There are lots of engineering challenges involved – will engineers need to discuss these topics more widely in the years to come?

Absolutely. We’re in this kind of weird space where everybody wants to say, for obvious reasons, ‘We're not actually claiming we should do this. We're only investigating these things at a high level to figure out whether it would be feasible.’ So there's a challenge around talking too much about that – when we talk about things in such an idealised way, it's also hard to argue for more involvement from engineers.

But this is clearly changing. When I talk to people, a lot of them recognise that climate change risks are a huge problem that is not something we're going to easily manage, especially in the next 50 years. A complete reduction of emissions is, long term, the only way we can reduce those risks for good. Perhaps carbon dioxide removal will eventually also help. But for now, as emissions are still large, and carbon dioxide removal looks hard to scale, how do we manage those risks? In this sense, I think that we need to really look into things like geoengineering, which might help bridge this gap.

If there's one thing that engineers have taught me, it's not just about developing the technical capacity. If you are thinking about something bigger, you also need to think about what observational systems do you need, how would your plans change depending on what you learn? The mission-driven research of engineers is much more suited for that than climate scientists.

How do you feel about the future, and whether geoengineering will be required?

So the thing that I feel, like many others really, is that there's an incredible change in how people are perceiving climate change. In a few years, it's moved from something that will happen to somebody else in the future, to something that is happening right now. I'm thinking of heatwaves, flooding, extreme weather events. There's a lot of that.
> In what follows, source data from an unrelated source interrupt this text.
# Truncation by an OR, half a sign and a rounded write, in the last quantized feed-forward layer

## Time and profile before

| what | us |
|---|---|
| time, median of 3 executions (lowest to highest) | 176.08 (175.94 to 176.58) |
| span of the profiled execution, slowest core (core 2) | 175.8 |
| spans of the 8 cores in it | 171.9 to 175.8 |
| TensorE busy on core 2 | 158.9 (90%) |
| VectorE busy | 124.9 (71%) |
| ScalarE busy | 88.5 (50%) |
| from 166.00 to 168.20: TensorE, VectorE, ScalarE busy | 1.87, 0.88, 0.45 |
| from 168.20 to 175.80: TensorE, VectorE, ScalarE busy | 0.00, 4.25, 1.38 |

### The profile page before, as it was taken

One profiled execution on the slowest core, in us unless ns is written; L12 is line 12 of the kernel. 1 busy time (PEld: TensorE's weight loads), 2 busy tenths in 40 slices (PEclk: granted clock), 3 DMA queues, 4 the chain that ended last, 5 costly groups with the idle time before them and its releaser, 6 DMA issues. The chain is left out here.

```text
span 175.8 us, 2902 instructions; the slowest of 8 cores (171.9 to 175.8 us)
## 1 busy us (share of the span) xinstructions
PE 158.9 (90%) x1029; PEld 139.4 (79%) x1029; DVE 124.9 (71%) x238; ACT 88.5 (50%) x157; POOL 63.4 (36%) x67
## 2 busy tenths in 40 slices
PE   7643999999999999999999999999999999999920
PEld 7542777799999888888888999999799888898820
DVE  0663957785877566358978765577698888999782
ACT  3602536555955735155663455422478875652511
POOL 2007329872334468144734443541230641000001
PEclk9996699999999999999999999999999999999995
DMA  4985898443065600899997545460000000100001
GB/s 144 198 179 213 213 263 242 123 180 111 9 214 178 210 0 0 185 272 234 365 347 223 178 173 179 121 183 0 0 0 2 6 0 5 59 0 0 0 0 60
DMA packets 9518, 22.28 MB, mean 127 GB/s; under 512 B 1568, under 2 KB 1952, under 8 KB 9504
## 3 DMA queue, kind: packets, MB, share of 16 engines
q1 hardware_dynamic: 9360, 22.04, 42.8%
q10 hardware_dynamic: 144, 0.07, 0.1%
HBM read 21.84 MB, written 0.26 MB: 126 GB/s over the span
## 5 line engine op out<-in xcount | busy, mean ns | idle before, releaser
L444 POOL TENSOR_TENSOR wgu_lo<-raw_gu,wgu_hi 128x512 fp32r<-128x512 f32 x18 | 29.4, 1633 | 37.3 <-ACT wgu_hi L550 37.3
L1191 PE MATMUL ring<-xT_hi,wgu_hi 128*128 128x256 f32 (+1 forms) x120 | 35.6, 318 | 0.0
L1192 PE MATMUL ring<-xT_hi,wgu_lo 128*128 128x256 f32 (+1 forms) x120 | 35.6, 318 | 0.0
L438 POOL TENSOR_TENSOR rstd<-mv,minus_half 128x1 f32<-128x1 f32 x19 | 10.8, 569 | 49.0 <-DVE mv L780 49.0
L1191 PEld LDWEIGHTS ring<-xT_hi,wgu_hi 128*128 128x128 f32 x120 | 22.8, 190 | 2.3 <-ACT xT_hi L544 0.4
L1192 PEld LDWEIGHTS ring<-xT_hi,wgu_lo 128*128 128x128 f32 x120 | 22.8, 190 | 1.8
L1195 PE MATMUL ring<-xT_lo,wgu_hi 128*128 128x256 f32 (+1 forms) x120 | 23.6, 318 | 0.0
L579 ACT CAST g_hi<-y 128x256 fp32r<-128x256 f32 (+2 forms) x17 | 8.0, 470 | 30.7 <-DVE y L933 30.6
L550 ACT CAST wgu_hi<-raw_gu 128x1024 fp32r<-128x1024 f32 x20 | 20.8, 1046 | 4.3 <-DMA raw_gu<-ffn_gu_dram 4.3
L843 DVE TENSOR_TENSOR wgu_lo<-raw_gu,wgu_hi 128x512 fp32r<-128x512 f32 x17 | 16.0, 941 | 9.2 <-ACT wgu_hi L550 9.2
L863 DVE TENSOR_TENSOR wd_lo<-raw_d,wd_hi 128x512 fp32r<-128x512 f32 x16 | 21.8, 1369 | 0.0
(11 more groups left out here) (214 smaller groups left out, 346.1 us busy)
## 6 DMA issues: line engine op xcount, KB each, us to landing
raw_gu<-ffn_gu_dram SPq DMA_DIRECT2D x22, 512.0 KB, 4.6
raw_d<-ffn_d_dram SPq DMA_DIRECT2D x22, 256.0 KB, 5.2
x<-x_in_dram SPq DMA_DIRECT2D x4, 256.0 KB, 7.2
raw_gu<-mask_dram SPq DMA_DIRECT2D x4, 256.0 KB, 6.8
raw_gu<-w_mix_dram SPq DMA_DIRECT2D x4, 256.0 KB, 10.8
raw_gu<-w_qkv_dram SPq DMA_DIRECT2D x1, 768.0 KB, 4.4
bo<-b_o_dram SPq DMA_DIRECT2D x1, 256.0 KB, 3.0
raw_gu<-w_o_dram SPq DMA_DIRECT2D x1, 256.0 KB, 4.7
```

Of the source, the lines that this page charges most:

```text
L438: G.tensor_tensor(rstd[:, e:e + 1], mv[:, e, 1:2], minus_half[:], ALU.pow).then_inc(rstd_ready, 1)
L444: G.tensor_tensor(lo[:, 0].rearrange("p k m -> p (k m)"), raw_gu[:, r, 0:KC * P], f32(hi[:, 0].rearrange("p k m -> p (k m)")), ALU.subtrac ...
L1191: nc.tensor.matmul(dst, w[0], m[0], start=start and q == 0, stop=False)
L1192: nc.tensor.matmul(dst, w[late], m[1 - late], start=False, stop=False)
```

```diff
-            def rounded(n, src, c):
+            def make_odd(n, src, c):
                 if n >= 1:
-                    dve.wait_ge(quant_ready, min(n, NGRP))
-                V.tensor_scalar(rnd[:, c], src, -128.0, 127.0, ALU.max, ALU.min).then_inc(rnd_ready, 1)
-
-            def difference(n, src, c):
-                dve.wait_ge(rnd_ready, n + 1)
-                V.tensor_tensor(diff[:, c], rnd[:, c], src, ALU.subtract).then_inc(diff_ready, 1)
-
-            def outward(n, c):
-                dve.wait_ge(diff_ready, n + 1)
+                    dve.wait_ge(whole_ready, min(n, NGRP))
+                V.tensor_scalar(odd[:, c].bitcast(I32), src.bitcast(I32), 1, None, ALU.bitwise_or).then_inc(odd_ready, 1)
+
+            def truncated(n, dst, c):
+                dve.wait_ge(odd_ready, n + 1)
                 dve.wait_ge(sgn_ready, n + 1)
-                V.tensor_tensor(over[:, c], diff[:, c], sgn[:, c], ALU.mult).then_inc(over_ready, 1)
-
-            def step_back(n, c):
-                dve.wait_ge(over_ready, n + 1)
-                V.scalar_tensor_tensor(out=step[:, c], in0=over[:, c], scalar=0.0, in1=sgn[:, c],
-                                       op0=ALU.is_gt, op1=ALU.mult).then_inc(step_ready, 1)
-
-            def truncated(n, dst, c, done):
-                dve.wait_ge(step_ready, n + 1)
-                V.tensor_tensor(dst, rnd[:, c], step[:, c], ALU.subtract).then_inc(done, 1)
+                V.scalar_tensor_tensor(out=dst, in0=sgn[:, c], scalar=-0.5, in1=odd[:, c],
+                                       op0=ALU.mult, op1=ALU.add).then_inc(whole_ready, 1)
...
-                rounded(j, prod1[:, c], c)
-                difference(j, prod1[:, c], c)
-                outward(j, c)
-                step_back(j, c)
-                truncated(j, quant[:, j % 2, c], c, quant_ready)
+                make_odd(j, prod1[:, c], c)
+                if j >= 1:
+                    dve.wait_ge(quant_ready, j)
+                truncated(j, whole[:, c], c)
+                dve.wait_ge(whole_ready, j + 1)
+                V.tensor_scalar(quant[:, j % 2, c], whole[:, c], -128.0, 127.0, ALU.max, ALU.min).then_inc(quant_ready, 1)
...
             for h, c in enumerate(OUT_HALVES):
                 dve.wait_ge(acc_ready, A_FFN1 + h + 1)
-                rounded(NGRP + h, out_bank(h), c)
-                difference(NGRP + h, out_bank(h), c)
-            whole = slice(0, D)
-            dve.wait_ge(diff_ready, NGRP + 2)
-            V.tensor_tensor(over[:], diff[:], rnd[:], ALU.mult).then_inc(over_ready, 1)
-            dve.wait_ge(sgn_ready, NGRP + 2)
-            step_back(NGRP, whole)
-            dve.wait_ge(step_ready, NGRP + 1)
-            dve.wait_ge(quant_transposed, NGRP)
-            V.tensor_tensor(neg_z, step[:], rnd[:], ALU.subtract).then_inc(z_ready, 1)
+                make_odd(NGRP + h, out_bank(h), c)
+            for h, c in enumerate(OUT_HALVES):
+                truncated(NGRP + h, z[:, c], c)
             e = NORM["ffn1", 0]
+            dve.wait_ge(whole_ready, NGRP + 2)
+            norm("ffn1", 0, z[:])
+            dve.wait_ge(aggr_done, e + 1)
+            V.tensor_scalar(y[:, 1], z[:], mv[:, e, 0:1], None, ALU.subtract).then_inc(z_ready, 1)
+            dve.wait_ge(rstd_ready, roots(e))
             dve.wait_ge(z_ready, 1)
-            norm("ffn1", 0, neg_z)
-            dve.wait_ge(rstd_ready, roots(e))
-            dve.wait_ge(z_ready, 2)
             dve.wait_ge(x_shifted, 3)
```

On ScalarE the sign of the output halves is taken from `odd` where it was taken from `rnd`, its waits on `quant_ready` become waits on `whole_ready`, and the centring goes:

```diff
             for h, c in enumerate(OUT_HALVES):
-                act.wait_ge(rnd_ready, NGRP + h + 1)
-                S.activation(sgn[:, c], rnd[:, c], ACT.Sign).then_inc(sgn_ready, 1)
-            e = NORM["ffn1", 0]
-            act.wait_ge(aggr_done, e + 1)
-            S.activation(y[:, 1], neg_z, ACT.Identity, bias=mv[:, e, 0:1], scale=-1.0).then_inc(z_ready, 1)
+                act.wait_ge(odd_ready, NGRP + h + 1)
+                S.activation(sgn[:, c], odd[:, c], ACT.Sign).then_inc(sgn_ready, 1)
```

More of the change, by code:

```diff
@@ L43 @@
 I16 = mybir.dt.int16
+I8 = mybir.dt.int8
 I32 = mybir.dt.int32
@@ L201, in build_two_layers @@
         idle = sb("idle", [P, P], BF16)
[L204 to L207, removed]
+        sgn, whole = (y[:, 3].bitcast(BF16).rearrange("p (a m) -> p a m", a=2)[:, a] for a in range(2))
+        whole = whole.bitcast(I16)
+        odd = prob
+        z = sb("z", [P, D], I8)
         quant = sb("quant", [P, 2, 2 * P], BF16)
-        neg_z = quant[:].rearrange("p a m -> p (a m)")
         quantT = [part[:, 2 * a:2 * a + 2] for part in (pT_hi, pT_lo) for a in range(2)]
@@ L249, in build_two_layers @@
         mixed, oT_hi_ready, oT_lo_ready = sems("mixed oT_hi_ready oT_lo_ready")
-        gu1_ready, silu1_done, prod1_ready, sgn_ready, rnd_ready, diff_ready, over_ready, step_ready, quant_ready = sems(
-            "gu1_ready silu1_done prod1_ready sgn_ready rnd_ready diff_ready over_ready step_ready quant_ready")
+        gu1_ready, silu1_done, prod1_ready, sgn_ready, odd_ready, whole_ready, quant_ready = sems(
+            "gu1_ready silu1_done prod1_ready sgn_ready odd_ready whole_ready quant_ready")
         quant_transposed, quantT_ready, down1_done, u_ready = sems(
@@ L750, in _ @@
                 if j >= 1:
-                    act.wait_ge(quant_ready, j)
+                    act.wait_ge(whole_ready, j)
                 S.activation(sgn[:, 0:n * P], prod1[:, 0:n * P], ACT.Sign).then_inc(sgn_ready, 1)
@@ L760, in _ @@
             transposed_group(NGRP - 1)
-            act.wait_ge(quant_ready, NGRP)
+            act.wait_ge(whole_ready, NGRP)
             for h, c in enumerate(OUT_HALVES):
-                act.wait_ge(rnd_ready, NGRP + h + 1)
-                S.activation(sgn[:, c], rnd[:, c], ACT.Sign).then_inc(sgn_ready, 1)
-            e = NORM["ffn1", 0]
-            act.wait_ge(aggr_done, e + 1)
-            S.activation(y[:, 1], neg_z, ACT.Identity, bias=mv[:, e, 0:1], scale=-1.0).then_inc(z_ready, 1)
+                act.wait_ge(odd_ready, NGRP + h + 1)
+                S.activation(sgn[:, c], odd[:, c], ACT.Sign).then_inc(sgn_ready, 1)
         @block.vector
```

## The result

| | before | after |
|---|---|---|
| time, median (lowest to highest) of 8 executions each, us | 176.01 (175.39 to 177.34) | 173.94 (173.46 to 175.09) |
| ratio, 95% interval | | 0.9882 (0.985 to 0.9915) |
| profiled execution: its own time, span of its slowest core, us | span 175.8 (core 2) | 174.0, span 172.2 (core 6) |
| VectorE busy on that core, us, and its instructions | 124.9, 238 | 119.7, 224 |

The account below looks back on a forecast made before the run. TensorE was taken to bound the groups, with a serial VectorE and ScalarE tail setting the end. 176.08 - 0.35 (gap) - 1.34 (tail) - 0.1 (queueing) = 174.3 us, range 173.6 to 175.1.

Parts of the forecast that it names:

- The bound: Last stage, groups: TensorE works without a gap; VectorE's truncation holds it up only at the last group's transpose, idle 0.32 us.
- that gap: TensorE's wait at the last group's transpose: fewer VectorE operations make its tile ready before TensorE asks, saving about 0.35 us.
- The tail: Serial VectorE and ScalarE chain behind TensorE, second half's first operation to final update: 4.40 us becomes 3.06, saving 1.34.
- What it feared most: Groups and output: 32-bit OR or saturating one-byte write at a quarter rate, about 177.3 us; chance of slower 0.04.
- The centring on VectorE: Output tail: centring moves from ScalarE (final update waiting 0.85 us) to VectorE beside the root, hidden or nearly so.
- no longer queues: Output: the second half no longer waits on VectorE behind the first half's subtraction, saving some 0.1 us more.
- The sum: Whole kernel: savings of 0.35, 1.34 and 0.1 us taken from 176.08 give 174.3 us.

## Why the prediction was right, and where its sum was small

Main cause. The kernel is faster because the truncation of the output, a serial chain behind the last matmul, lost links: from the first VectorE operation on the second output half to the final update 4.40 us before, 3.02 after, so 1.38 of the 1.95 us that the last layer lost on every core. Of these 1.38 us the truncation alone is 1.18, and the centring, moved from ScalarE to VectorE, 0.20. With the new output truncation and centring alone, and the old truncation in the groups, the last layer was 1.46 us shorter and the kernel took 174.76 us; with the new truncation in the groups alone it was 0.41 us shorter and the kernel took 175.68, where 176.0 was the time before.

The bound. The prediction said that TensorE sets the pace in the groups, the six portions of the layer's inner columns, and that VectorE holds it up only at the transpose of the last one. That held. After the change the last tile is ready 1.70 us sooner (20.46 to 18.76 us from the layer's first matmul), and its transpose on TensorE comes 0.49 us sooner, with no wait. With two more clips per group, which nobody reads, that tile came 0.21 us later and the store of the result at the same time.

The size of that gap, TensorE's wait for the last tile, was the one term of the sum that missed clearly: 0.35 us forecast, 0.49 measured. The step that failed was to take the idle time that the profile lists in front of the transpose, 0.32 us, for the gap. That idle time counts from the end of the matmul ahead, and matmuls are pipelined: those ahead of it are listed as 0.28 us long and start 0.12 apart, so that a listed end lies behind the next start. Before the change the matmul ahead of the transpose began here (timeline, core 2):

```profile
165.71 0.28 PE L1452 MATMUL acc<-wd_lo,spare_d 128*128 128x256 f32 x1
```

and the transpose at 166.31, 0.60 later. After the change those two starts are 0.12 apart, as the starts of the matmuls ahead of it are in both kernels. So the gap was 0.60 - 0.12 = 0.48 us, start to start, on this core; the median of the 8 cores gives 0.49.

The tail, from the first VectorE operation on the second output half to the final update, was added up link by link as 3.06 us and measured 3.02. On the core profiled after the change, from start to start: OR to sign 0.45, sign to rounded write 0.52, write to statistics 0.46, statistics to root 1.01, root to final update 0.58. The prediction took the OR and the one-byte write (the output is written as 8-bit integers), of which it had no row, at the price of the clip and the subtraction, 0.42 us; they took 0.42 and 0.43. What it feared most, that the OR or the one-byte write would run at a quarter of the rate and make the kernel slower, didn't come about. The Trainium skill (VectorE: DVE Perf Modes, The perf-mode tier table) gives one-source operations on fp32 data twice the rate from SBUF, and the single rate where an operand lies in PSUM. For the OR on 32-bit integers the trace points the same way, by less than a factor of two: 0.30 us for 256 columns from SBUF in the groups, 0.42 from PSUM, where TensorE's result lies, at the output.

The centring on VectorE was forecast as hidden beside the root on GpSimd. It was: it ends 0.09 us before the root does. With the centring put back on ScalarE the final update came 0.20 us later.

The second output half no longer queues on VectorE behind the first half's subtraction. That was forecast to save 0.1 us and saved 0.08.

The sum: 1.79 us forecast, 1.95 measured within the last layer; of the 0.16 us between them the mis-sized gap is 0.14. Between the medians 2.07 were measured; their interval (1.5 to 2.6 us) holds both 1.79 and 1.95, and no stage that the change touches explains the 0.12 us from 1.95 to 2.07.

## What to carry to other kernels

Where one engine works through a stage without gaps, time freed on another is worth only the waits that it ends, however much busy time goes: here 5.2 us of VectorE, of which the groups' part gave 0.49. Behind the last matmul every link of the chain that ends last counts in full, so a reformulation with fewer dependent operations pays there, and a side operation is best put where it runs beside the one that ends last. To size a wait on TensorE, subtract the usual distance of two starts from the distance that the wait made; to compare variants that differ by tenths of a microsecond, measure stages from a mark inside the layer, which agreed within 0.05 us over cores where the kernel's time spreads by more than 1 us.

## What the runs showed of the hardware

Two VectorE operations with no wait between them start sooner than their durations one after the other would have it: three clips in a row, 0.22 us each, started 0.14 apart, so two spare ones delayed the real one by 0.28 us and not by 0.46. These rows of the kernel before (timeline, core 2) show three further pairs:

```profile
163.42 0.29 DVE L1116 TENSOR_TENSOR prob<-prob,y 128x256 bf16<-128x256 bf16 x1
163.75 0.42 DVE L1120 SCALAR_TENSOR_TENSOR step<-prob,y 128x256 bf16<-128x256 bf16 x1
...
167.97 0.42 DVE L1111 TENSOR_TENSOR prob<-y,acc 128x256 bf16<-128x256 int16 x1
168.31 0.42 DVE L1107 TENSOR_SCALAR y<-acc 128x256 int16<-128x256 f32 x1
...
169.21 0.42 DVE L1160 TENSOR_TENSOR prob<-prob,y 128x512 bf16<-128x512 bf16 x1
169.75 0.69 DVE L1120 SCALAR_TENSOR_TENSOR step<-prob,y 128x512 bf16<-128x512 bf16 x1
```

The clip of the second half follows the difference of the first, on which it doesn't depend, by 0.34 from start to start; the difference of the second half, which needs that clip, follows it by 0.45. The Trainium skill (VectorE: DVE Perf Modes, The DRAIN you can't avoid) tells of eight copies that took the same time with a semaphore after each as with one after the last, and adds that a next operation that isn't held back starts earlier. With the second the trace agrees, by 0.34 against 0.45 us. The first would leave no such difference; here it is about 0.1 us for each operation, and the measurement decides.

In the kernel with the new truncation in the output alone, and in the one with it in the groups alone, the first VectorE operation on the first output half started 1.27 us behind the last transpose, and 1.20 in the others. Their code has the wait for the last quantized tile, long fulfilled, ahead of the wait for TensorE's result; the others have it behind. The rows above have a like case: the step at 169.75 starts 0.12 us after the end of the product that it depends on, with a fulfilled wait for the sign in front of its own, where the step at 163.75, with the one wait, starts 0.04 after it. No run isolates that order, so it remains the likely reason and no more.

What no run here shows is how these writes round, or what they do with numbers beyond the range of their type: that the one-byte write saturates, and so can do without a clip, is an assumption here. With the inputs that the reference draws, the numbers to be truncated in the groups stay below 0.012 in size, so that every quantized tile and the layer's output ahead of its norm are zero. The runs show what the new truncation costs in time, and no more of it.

The other thing that I see is the huge increase in interest, not just from scientists, but from lay people and from governments – even though they might not be ready to admit it – about the topic of geoengineering. So while right now it is true that nobody is demanding to do geoengineering, I think there's a high chance that this could change in the next five years. It could be a country, it could be a group of people, but I find it unlikely to believe that there won't be such a call in the next five to 10 years.

That doesn't mean it’s going to happen. There's a lot of things that hypothetically and theoretically we might think are good, but then for a lot of of political and ethical reasons don’t happen. One can think of GMOs, lab-grown meat. There's tons of reasons why something might make sense in theory but doesn't happen in practice.

On the other hand, we know that fundamentally it would work, and the technical challenges are complicated, but not unsolvable. It's hard, but not as hard as building a nuclear power plant. And so there's this feeling that well, if governments don't get their act together and don't actually make some meaningful decisions, somebody might just go out and do it.

And so eventually, in fact in five years, I feel like we will see actual real demand to deploy, or to start thinking about deployment, and that's where my research sits – once we’re there, people are going to start asking questions. What kind of answers can we provide to them right now?